Background: Readmissions after hospitalisation are a healthcare quality indicator and carry considerable financial penalties in some healthcare systems. Internationally, readmission rates at 28 – 30 days for medical inpatients range between 10 – 22%. However there is almost no information available around readmissions for medical inpatients in the Middle East region. We conducted a pilot study to determine the rate of unplanned readmissions, to examine factors that influence readmission and identify potentially preventable readmissions within 28 days of discharge from our Acute Medical Assessment Unit (AMAU) in Qatar.Methods: The AMAU at our 603 bed tertiary academic medical centre is a 40-bed unit for medical inpatients expected to be hospitalised less than 3 days. It is staffed 7 days a week by a multi-disciplinary team that includes hospitalists and allied health professionals. All patients admitted to the AMAU between May and October 2016 were identified from the hospital electronic health record (Cerner). Records of patients who had at least one unplanned readmission within 28 days of discharge were audited retrospectively by a senior physician reviewer.

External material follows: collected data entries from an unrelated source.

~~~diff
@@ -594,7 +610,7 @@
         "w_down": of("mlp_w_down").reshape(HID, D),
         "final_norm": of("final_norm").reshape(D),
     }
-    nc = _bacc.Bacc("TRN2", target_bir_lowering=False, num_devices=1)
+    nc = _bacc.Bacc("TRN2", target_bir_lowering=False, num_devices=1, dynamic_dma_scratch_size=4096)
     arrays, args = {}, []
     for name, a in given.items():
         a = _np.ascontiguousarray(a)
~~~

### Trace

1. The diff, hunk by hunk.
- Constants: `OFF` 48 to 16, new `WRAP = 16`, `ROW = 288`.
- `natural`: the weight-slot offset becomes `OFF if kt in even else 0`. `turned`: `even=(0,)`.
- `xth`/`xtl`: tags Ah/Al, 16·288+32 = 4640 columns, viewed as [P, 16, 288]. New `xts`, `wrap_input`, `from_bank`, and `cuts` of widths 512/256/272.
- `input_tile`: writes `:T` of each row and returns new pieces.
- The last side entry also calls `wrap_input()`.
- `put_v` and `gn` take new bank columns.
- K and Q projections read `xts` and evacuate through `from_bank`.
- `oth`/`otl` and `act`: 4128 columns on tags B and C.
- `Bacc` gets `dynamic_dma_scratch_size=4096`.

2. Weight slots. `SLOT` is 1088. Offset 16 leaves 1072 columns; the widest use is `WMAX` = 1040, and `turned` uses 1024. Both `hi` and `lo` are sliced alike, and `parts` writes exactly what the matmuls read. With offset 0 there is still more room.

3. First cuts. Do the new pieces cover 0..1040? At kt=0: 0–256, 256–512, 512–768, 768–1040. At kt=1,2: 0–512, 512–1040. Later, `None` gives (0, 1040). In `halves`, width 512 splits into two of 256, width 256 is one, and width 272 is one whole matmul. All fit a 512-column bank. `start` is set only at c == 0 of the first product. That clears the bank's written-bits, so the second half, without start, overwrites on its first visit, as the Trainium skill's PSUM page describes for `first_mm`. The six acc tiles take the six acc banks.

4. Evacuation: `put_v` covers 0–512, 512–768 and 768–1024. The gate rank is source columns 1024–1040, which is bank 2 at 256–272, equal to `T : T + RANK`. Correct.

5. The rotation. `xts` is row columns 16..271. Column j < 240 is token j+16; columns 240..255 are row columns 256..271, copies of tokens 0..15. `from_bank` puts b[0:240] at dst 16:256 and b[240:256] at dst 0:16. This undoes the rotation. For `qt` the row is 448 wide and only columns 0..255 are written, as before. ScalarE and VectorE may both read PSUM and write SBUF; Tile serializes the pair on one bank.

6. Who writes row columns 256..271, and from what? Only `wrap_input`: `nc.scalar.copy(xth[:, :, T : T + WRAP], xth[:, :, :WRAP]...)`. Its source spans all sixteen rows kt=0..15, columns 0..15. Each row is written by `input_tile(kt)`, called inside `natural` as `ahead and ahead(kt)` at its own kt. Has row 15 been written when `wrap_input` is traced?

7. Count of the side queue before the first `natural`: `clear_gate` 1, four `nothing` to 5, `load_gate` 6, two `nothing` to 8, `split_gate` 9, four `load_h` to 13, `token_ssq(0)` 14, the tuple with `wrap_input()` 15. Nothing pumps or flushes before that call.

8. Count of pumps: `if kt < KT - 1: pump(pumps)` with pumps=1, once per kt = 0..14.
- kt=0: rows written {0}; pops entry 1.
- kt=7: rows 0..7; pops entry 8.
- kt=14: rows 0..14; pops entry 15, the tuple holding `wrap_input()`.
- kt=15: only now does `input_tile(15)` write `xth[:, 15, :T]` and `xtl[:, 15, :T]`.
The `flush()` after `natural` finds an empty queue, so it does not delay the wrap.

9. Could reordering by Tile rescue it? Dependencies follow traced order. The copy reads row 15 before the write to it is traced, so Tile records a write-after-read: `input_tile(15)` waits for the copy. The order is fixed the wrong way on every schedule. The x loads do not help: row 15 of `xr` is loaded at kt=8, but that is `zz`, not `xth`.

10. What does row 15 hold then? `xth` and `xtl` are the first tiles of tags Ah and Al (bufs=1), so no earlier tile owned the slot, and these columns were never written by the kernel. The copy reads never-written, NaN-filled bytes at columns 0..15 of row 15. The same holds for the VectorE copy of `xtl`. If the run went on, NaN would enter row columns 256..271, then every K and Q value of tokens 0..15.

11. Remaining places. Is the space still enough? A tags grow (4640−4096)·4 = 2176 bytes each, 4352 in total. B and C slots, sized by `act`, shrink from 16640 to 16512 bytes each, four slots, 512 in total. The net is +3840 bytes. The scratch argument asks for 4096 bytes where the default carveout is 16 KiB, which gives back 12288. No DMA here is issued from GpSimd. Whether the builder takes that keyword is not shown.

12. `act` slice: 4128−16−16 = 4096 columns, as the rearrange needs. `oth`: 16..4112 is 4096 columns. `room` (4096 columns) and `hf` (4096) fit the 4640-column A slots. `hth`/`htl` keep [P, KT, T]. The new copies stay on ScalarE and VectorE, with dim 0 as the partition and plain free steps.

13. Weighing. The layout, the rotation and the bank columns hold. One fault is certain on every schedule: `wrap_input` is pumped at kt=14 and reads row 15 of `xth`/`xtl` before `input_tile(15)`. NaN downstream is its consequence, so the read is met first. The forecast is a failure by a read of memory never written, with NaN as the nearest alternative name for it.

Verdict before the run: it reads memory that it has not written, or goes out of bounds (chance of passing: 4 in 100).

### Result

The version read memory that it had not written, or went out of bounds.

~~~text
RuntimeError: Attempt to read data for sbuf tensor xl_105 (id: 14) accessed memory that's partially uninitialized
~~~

Results: 1670 patients were admitted during 6 months. 121 patients had a readmission within 28 days of discharge. The readmission rate was 7.2% at 28 days. 50% of these cases were readmitted within 7 days. Median age of readmitted patients was 53 years (range 14 to 90 years). 50% were male. Nationalities are shown in Figure 1. Diagnoses at the time of initial admission are shown in Figure 2. 52% percent were readmitted with the same diagnosis as initial admission. 71% of patients had 2 or more comorbidities, 21% had 3 or more comorbidities. Median length of stay of index admission was 7 days (range 1 to 24 days).

Conclusions:  Preliminary results suggest that 28 day readmission rates of medical inpatients in Qatar may be similar to or less than those of other regions. While many readmissions may not be preventable; targeting patients at high risk may decrease unnecessary readmissions. For example identifying patients who have specific diagnoses like GI, CNS or respiratory conditions, more comorbidities and longer length of stay during initial admission for appropriate post discharge follow-up may help decrease readmissions. We will further study factors related to preventable readmissions and develop interventions to address them.